“It’s when I’m weary of considerations,/ And life is too much like a pathless wood…/ I’d like to get away from earth a while/ And then come back to it and begin over…/…Earth’s the right place for love:/ I don’t know where it’s likely to go better.”—Robert Frost, Birches
1. If: Counterpoints
If you marvelled at the dance of the Northern Lights
Counterpointing the smouldering plumes of ashen smoke
Billowing out of an Eyjafjallajokull cradled by melting glacier,
Or quietly scanned the opal horizons of Banda Aceh swathed
In a glorious sunset chiaroscuro before the waves claimed
Atolls and infants back into the rip tide roar of that tsunami;
If you were ambushed by an unforgiving temblor that rocked
Haiti out of its romping in reggae regaled beaches turned
Into common graveyards of carrion crushed under rubble;
If you have walked through cherry-blossom-strewn streets
And smiled at strangers’ hallooing: How about this spring?

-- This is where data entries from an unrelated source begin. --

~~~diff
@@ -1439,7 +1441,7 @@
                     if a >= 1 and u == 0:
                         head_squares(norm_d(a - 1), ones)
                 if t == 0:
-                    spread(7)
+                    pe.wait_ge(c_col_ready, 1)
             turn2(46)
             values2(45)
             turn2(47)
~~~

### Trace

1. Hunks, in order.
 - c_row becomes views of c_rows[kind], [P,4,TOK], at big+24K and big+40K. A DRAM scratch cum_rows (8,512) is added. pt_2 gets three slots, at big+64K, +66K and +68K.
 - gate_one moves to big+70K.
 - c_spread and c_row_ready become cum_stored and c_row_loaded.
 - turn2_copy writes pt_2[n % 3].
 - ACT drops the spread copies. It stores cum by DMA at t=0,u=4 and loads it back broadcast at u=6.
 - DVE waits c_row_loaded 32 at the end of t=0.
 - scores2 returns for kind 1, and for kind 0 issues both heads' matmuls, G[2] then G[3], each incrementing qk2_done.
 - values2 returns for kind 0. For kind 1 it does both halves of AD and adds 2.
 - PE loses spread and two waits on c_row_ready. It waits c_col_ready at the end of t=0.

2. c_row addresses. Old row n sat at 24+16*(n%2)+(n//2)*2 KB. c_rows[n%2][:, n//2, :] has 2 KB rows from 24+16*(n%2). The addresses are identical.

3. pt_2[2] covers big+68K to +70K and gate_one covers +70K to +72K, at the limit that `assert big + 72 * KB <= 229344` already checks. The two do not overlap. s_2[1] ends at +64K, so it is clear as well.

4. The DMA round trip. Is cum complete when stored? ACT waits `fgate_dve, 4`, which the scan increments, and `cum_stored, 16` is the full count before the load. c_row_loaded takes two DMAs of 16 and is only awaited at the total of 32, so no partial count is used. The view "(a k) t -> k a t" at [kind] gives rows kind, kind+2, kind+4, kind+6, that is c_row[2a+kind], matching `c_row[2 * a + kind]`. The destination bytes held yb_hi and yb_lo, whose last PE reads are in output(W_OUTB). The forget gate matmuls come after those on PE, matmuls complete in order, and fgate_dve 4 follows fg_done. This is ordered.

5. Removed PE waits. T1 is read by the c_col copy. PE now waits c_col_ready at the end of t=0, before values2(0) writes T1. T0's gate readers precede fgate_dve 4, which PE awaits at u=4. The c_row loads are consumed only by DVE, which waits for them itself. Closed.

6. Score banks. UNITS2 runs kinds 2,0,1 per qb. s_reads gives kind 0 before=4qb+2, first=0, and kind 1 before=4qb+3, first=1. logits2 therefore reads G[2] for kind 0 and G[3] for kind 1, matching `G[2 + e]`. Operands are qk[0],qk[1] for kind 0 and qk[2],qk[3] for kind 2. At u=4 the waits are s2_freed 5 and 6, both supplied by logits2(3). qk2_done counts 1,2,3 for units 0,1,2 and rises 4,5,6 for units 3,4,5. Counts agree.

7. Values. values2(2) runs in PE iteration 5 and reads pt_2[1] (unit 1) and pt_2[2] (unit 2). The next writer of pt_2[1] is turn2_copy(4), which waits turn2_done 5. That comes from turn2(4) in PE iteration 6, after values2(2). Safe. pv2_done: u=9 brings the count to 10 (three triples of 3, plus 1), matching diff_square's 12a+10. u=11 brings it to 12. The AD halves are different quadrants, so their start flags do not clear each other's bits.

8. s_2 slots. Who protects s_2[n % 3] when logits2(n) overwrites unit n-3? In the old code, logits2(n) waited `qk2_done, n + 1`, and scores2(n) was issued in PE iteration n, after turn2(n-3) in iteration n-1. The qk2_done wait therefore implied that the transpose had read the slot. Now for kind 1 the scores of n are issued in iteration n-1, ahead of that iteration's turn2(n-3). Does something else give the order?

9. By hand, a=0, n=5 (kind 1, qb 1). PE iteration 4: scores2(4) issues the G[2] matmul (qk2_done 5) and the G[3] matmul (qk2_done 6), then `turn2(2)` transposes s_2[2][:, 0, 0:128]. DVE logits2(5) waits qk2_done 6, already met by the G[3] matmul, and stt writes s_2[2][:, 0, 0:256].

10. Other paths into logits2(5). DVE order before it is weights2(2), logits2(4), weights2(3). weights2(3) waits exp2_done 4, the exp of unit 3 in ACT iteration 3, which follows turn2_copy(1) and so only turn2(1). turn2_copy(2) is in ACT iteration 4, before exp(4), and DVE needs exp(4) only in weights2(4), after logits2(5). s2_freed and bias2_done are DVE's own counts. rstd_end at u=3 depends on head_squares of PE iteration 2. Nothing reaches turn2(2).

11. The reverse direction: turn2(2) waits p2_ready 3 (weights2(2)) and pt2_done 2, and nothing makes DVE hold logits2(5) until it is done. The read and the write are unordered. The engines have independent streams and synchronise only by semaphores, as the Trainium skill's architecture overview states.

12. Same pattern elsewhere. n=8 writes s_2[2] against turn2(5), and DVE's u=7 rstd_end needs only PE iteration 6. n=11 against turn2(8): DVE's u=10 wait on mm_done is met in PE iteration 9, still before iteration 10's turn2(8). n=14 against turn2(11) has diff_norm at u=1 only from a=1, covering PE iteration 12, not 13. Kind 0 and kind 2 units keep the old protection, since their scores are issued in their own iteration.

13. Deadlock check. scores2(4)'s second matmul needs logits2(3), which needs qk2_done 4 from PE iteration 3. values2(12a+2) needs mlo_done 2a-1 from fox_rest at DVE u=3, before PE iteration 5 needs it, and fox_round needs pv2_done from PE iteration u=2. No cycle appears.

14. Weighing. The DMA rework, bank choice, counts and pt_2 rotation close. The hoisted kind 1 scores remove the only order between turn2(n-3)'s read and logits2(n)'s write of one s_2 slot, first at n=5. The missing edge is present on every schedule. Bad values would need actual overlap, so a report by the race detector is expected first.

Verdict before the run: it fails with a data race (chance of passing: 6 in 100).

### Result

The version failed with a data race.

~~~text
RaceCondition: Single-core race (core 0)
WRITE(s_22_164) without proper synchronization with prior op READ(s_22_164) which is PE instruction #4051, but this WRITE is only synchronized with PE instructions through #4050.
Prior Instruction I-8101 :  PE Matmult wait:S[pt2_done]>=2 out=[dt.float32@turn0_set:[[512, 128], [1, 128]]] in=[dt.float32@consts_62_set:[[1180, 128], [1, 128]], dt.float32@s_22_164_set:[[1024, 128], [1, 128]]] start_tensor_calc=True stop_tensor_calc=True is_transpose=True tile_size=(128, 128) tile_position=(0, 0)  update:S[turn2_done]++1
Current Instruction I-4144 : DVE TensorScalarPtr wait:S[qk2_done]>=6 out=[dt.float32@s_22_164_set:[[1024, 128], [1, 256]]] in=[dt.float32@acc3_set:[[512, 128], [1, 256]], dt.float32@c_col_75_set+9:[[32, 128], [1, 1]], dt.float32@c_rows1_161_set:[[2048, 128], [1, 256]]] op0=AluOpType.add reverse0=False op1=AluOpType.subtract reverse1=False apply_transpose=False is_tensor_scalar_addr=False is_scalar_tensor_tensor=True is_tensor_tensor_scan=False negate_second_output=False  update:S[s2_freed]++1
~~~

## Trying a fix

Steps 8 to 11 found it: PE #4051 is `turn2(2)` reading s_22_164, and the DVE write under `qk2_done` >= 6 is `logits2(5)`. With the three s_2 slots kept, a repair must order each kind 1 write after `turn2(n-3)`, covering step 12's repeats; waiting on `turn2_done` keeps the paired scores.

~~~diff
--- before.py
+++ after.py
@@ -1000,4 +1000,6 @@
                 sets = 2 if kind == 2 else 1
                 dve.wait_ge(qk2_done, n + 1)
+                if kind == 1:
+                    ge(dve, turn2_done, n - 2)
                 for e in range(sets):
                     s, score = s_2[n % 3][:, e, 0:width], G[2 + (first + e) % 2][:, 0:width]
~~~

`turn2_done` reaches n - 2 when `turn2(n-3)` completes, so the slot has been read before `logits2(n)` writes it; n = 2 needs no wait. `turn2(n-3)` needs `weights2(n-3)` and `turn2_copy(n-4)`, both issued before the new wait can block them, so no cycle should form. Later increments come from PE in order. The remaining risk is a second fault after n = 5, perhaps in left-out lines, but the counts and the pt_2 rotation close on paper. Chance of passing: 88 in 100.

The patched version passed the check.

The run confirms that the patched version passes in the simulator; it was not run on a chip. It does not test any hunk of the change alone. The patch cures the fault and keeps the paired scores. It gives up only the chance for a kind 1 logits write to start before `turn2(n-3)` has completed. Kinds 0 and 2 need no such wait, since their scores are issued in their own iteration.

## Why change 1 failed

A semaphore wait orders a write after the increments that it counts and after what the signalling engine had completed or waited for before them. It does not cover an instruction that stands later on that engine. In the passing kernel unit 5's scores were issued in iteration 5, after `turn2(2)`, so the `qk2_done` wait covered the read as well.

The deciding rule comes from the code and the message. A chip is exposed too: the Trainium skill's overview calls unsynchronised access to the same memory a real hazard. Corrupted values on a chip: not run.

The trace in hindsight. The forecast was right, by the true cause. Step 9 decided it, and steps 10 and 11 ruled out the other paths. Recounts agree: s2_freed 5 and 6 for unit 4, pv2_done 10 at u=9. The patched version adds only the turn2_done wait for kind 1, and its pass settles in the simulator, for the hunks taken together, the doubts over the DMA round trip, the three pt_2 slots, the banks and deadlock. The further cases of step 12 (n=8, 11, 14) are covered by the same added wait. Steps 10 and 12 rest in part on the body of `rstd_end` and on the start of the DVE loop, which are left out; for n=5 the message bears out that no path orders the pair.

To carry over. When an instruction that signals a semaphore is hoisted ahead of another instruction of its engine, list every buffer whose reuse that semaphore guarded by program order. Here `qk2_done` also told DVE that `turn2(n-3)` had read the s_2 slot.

Before rampaging twister funnels crushed hearths and homes;
If you have strolled and danced ragtime beat on Orleans’
Roadhouses rocking rampant with rap and razzmatazz
Before Katrina’s wrath wreaked hell’s hurricane havoc;
If you still marvel at forest flowers as God’s fingers
And espy sandpipers bolt through thicket cramping marsh
Before infernal flames crackle through Santa Barbara’s hills;
If you have stolen kisses and felt purloined embraces
In the limpid ripples of Cancun’s caressingly undulant seas
Before the onset of the curdling spill on the playa negra;
If you braved the stygian stink of Ilog Pasig and sang songs
While harvesting floating tulips, debris, or stray crayfish
For some foregone repast before it turned into River Styx;
If you have lived through these and now blow fanfare
For Earth’s being the right place for love or maybe care,
You might yet begin to accept that Mother’s lullabies were
Also her gnashing of teeth when you wailed through nights
When slumber would have allowed her love not tantrums
Of infants grown now and “quartered in the hands of war”:
2. Wrath of Days
How else explain the wrath of days descending
not into quietness but pain? Has she not kept her anger
in check for all the tantrums of the Ages: Thermopylae,
Masada, Ilium, Pompeii? Hiroshima, Auschwitz, Nagasaki?
Stalin’s pogroms? The death chambers and Holocaust trains?
Polpot’s killing fields in Kampuchea? Rwanda’s genocide?
Before it lured tourist trekkers, the verboten Walls of China?
The Berlin Wall? The Gaza Wall? Fences of n.i.m.b.y.
neighbours: India and Pakistan, Iran and Iraq, splintered
Korea, the Irelands shorn of the emerald isles, the fractured
United Kingdom where the sun has finally set on its Empire,
the still haemorrhaging American southern states crippled
and still unyoked from black history but seething now
from the African-American’s irascible entitlement —
With Zimbabwe’s apartheid, Congo’s rapes, Ethiopia’s
hunger, Sudan’s ceaseless putsch tango, Somalia’s piracy
trade, tribal wars in Uganda, Namibia, Botswana, Kenya,
will blacks overcome someday, soon? Only if they, too,
would get munitions from Venezuela’s bottomless vaults
gurgling with black gold, aceite y petroleo, and Oil of Ages.
Lubricator of the war and killing machines, In Oil we Trust.
3. The Spill and Fall
Has it gone any better? Love on this piece of terra infirma?
That’s when Mother shushed you back to sleep,
An impatient rhythm clipping away what should have been
A gently lulling melody from the Song of Ages:
“Rock-a-bye, baby on the treetop; when the wind blows,
The cradle will rock. When the bough breaks, the cradle
Will fall; and down will come baby, cradle, and all.”
The bough breaks, and you scream. Too late for that.
This is not a dream. The freefall is Mother’s little slip
When she could no longer hold you still, somnolence
Finally taking over, and your cri d’couer, a scream
For help, for caress, for all the love gone from an empty room.
The cradle falls, she can’t pick it up. Exhausted and utterly
Spent, she mutters in her sleep: Spare the rod, spoil the child.
Tomorrow, if it comes, Mother will prop up — backaches
Assault her waking days now — will step into her plimsoll
As she would her dancing pumps, oil-soaked slippers.
She will slip and fall before anyone else wakes up.
She will yell: “Damn it, who spilled oil on the floor this time?”